Comparison of hypoglycemia between late preterm and term neonates
Hypoglycemia | late Preterm | Term | Odds ratio | 95% CI | p-value |
---|
Yes | 76 | 221 | 2.74 | 2.07-3.63 | <0.0001 |
No | 399 | 3179 |
Comparison of need of mechanical ventilation between late preterm and term neonates
Mechanical Ventilation | late Preterm | Term | Odds ratio | 95% CI | p-value |
---|
Yes | 18 | 45 | 2.94 | 1.69-5.12 | 0.0002 |
No | 457 | 3355 |
In our study, out of 475 late preterm neonates death occurred in 12 neonates (2.5% OR 25 per 1000 live births) and out of 3400 term neonates death occurred in 40 neonates (11 per 1000 live births). Statistically mortality was found significantly higher in late preterm neonates as compared to term neonates (OR = 2.17, P= 0.02). Celik IH et al., found a mortality rate of 2.1% or 21 per thousand live births [31]. They also found mortality in late preterm significantly higher as compared to term neonates (p<0.001).
Limitation
If sample size was more the results would have been more conclusive.
Conclusion
To conclude our study revealed that late-preterm neonates have significantly higher risk of morbidity and mortality compared with term newborns.

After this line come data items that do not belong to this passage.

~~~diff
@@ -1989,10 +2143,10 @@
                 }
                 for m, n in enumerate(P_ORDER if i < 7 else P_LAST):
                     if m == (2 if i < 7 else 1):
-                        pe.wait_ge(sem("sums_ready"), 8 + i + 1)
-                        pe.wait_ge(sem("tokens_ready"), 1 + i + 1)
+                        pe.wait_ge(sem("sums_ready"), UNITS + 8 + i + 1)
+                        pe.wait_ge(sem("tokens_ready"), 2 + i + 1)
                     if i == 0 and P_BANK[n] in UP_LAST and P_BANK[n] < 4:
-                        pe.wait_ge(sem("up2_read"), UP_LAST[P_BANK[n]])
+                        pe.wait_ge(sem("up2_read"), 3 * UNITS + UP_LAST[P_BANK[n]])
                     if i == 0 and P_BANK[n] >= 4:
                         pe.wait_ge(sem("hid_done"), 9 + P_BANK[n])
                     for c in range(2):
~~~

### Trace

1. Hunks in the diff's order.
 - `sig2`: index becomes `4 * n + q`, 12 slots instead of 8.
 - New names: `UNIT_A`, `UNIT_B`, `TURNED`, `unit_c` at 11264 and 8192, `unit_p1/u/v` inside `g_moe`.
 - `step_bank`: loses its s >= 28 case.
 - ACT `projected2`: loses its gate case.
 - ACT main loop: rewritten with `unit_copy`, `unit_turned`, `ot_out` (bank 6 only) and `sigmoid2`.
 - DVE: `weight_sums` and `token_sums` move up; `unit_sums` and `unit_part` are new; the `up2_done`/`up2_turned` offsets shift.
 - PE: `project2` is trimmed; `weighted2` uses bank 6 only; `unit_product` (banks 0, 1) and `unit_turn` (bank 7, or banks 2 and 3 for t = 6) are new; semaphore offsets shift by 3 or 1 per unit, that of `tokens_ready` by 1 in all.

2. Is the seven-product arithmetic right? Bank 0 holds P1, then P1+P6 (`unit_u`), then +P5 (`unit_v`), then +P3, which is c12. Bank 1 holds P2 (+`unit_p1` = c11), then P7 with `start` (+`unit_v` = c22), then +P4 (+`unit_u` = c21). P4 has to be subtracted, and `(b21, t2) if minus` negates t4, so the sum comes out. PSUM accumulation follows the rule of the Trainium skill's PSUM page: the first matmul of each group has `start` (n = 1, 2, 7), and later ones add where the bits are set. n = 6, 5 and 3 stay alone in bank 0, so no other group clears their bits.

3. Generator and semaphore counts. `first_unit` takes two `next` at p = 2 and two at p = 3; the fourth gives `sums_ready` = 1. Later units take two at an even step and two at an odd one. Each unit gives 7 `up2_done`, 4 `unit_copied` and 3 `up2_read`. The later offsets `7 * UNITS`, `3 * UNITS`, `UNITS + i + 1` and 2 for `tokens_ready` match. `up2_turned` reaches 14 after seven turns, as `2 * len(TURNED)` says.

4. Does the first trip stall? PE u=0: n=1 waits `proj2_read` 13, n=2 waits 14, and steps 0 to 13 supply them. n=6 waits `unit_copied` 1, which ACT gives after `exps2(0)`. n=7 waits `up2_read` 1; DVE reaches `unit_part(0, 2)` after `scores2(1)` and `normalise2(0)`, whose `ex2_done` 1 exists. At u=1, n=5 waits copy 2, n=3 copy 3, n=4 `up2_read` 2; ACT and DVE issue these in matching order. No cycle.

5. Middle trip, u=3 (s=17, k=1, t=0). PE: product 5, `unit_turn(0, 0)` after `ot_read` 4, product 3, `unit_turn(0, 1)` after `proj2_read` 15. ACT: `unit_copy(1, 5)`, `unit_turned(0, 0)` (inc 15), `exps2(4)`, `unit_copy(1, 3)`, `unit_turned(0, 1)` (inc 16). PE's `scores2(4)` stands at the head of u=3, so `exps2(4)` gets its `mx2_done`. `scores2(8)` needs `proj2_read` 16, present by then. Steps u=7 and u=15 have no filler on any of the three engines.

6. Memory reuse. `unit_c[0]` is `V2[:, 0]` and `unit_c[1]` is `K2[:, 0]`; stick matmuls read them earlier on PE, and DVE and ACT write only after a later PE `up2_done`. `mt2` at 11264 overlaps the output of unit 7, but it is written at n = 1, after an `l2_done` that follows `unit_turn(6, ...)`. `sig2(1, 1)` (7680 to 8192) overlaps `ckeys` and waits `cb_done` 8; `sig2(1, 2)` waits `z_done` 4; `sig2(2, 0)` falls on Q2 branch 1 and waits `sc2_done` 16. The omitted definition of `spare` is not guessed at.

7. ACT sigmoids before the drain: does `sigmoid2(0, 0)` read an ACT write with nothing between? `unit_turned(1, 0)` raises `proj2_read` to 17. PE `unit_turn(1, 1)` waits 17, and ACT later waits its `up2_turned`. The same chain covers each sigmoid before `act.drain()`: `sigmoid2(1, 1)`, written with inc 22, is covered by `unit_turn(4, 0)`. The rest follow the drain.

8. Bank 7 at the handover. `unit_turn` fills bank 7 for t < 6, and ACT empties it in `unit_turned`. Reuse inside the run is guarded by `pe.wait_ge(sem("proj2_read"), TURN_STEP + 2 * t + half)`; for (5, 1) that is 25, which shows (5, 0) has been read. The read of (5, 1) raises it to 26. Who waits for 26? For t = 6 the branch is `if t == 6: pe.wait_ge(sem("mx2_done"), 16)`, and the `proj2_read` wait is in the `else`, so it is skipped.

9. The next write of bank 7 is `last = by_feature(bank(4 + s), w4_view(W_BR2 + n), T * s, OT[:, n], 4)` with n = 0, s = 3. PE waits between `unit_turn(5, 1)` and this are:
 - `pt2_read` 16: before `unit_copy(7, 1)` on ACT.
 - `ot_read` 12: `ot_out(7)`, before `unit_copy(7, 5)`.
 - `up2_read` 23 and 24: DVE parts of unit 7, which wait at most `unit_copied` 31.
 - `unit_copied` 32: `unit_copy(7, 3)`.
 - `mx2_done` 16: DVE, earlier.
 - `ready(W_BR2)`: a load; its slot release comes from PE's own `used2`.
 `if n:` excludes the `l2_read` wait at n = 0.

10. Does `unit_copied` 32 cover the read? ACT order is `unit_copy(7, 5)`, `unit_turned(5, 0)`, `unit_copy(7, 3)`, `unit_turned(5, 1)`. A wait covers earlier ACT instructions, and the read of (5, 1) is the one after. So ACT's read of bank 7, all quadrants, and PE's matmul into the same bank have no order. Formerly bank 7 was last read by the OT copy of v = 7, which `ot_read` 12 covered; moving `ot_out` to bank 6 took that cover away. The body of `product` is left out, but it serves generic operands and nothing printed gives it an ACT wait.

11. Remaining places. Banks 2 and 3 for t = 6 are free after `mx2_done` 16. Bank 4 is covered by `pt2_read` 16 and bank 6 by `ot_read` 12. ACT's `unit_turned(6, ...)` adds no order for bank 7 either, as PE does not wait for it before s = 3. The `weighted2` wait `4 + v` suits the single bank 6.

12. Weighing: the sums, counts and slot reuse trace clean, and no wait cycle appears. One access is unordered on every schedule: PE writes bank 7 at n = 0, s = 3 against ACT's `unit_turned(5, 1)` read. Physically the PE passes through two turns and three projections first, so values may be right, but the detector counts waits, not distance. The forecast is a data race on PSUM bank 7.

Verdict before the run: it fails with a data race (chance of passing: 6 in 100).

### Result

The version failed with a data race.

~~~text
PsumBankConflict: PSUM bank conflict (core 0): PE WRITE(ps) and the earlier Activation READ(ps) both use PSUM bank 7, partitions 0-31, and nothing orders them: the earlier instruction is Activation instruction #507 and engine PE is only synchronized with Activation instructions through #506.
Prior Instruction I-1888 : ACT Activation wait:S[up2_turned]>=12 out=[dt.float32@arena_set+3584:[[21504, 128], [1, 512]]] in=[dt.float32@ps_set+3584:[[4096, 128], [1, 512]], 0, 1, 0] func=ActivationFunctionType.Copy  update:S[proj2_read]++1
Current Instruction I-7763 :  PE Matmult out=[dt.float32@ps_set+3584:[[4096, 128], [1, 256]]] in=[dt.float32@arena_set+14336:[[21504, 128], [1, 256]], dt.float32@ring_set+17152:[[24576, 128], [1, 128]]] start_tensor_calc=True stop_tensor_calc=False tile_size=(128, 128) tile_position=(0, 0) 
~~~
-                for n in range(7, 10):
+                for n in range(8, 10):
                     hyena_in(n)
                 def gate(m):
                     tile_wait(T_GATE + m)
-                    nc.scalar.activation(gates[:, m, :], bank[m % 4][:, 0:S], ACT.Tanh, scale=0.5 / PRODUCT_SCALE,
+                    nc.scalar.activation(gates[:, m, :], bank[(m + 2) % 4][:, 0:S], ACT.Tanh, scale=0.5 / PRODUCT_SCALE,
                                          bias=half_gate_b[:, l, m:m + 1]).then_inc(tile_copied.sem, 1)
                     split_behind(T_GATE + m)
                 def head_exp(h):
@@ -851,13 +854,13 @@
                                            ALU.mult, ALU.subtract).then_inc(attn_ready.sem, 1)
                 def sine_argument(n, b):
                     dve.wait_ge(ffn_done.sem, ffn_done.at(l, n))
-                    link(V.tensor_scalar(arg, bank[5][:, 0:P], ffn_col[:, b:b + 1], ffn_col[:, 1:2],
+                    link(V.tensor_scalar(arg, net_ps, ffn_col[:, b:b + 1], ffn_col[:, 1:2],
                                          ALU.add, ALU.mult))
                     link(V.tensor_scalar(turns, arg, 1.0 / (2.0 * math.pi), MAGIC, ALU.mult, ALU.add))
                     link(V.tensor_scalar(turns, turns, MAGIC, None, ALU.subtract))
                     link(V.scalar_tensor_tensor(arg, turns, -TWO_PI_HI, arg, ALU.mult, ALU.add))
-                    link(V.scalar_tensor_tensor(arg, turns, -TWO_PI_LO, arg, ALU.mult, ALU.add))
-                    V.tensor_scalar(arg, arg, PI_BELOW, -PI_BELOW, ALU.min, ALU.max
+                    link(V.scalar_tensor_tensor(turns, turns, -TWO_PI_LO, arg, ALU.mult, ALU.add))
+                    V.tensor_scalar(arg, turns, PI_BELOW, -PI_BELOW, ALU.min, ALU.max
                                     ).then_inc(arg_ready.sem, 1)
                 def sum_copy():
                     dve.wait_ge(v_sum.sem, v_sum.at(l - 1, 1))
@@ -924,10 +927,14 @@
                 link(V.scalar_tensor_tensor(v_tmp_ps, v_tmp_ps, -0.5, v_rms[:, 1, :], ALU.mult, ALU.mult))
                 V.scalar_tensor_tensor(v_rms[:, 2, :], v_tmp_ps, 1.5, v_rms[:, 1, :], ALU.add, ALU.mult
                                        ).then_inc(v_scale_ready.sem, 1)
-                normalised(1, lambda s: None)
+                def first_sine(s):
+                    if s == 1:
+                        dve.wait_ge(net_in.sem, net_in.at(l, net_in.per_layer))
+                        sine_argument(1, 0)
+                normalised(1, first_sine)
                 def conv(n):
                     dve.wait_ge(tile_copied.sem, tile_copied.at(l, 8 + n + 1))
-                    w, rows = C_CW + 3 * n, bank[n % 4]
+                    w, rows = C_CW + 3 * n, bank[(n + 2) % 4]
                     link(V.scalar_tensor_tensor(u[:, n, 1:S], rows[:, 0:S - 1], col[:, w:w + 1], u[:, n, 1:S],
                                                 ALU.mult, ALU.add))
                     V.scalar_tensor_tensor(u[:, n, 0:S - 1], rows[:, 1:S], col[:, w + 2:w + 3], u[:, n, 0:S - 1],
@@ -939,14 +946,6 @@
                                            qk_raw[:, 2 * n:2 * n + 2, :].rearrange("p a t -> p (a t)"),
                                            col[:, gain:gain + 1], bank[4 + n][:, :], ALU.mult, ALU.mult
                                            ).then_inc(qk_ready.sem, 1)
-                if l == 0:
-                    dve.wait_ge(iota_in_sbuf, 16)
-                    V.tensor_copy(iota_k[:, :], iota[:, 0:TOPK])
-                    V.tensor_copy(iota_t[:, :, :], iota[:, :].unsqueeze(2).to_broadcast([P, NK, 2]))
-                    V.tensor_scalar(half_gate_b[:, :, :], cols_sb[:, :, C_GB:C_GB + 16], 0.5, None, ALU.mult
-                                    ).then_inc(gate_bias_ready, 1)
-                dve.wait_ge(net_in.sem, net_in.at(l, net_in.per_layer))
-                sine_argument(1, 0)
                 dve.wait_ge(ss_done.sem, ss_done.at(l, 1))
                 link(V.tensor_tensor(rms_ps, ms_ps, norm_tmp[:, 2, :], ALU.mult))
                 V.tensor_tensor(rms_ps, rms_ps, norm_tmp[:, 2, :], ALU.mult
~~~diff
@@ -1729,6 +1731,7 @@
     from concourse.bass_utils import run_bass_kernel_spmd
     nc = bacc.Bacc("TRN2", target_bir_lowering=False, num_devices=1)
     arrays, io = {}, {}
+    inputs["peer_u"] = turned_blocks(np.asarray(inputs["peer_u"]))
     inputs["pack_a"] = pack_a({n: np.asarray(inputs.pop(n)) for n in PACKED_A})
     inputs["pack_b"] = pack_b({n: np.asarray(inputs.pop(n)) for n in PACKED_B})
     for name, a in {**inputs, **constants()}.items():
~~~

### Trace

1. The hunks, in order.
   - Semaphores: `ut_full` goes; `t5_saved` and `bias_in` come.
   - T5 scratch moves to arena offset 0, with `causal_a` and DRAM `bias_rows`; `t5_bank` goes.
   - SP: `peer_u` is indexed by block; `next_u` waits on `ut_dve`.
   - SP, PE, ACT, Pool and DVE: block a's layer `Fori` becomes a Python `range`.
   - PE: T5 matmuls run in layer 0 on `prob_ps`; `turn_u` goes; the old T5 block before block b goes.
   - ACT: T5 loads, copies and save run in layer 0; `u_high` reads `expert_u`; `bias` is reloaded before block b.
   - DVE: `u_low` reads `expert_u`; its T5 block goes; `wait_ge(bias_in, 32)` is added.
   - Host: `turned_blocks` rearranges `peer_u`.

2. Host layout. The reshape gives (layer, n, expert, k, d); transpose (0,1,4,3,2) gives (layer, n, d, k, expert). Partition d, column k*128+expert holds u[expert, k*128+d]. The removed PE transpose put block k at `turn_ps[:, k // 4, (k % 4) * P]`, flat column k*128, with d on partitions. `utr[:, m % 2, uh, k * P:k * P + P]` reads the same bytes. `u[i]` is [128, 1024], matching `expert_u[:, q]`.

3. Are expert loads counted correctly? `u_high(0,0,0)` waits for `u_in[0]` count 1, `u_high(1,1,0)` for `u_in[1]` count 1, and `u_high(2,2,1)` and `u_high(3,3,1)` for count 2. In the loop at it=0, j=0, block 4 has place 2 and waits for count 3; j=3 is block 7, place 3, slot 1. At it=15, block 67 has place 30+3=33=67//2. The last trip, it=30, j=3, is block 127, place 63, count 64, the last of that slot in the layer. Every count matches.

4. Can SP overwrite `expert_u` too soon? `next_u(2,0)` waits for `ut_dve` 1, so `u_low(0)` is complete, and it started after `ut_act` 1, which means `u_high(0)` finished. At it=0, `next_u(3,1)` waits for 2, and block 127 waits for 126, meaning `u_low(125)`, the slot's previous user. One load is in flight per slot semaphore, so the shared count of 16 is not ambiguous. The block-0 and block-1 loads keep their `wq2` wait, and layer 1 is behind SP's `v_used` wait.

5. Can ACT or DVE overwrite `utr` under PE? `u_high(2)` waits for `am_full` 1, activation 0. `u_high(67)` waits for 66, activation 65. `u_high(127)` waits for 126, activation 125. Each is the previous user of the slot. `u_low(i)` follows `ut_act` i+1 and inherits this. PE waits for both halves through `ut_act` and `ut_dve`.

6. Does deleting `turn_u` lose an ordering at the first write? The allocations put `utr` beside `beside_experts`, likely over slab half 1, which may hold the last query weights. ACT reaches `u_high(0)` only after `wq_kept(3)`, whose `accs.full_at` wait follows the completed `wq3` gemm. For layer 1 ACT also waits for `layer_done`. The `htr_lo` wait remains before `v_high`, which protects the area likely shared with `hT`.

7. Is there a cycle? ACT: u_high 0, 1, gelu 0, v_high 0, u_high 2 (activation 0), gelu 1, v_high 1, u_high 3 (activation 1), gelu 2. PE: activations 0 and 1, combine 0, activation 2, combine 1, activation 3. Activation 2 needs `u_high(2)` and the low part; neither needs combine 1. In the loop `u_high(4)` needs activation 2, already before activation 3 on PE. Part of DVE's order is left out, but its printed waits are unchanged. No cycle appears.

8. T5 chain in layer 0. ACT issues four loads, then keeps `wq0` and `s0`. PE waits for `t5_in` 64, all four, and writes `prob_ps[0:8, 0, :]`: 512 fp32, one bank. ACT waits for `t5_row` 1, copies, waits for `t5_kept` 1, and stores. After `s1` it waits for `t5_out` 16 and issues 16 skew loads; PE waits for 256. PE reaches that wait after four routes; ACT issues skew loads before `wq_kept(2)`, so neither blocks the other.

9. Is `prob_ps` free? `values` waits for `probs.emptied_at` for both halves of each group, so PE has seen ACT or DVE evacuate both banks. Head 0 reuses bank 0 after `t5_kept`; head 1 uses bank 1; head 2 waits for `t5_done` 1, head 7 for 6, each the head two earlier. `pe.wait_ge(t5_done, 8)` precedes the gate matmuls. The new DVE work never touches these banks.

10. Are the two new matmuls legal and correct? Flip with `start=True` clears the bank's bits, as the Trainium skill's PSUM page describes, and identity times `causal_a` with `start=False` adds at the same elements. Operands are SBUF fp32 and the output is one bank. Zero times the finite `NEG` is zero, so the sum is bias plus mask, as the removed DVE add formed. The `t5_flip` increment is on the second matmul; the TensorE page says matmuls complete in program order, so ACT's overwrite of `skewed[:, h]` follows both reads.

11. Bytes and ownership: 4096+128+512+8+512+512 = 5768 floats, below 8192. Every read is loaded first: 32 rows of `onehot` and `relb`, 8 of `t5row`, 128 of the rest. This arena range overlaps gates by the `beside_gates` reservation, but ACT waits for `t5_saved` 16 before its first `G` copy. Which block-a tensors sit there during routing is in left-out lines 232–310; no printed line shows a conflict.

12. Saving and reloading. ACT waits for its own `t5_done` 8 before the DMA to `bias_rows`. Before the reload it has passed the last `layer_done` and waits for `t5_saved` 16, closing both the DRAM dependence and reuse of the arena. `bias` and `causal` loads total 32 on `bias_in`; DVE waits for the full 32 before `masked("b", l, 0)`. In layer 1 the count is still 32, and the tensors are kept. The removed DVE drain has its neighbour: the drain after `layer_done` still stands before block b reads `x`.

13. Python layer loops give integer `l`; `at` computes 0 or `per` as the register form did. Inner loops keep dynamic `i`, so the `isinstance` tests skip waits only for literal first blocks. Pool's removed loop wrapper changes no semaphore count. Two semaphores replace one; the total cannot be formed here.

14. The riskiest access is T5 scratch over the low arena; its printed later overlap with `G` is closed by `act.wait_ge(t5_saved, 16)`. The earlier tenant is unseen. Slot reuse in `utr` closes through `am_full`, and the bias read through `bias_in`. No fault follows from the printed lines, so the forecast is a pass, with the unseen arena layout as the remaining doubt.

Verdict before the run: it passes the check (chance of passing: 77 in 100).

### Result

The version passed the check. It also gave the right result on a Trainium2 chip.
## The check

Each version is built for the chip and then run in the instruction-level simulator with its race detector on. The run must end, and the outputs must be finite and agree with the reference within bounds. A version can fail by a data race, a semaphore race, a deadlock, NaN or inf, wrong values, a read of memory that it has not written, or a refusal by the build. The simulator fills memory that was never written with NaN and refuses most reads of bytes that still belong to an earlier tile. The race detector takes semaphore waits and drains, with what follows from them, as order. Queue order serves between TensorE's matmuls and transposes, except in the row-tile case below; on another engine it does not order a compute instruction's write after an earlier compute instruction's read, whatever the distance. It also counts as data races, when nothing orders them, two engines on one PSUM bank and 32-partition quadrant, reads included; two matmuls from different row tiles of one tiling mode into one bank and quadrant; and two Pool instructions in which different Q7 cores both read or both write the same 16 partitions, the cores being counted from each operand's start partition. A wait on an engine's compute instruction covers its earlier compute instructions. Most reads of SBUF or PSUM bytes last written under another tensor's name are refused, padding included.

Greater concern and attention is required for the care of this ignored, at risk population. The results of present study lay strong importance for timely and judicious decision making while considering a preterm delivery and also suggest the need of the anticipatory clinical guidelines and preparedness in terms of staff, equipment and proper infrastructure for the care of such late preterm infants.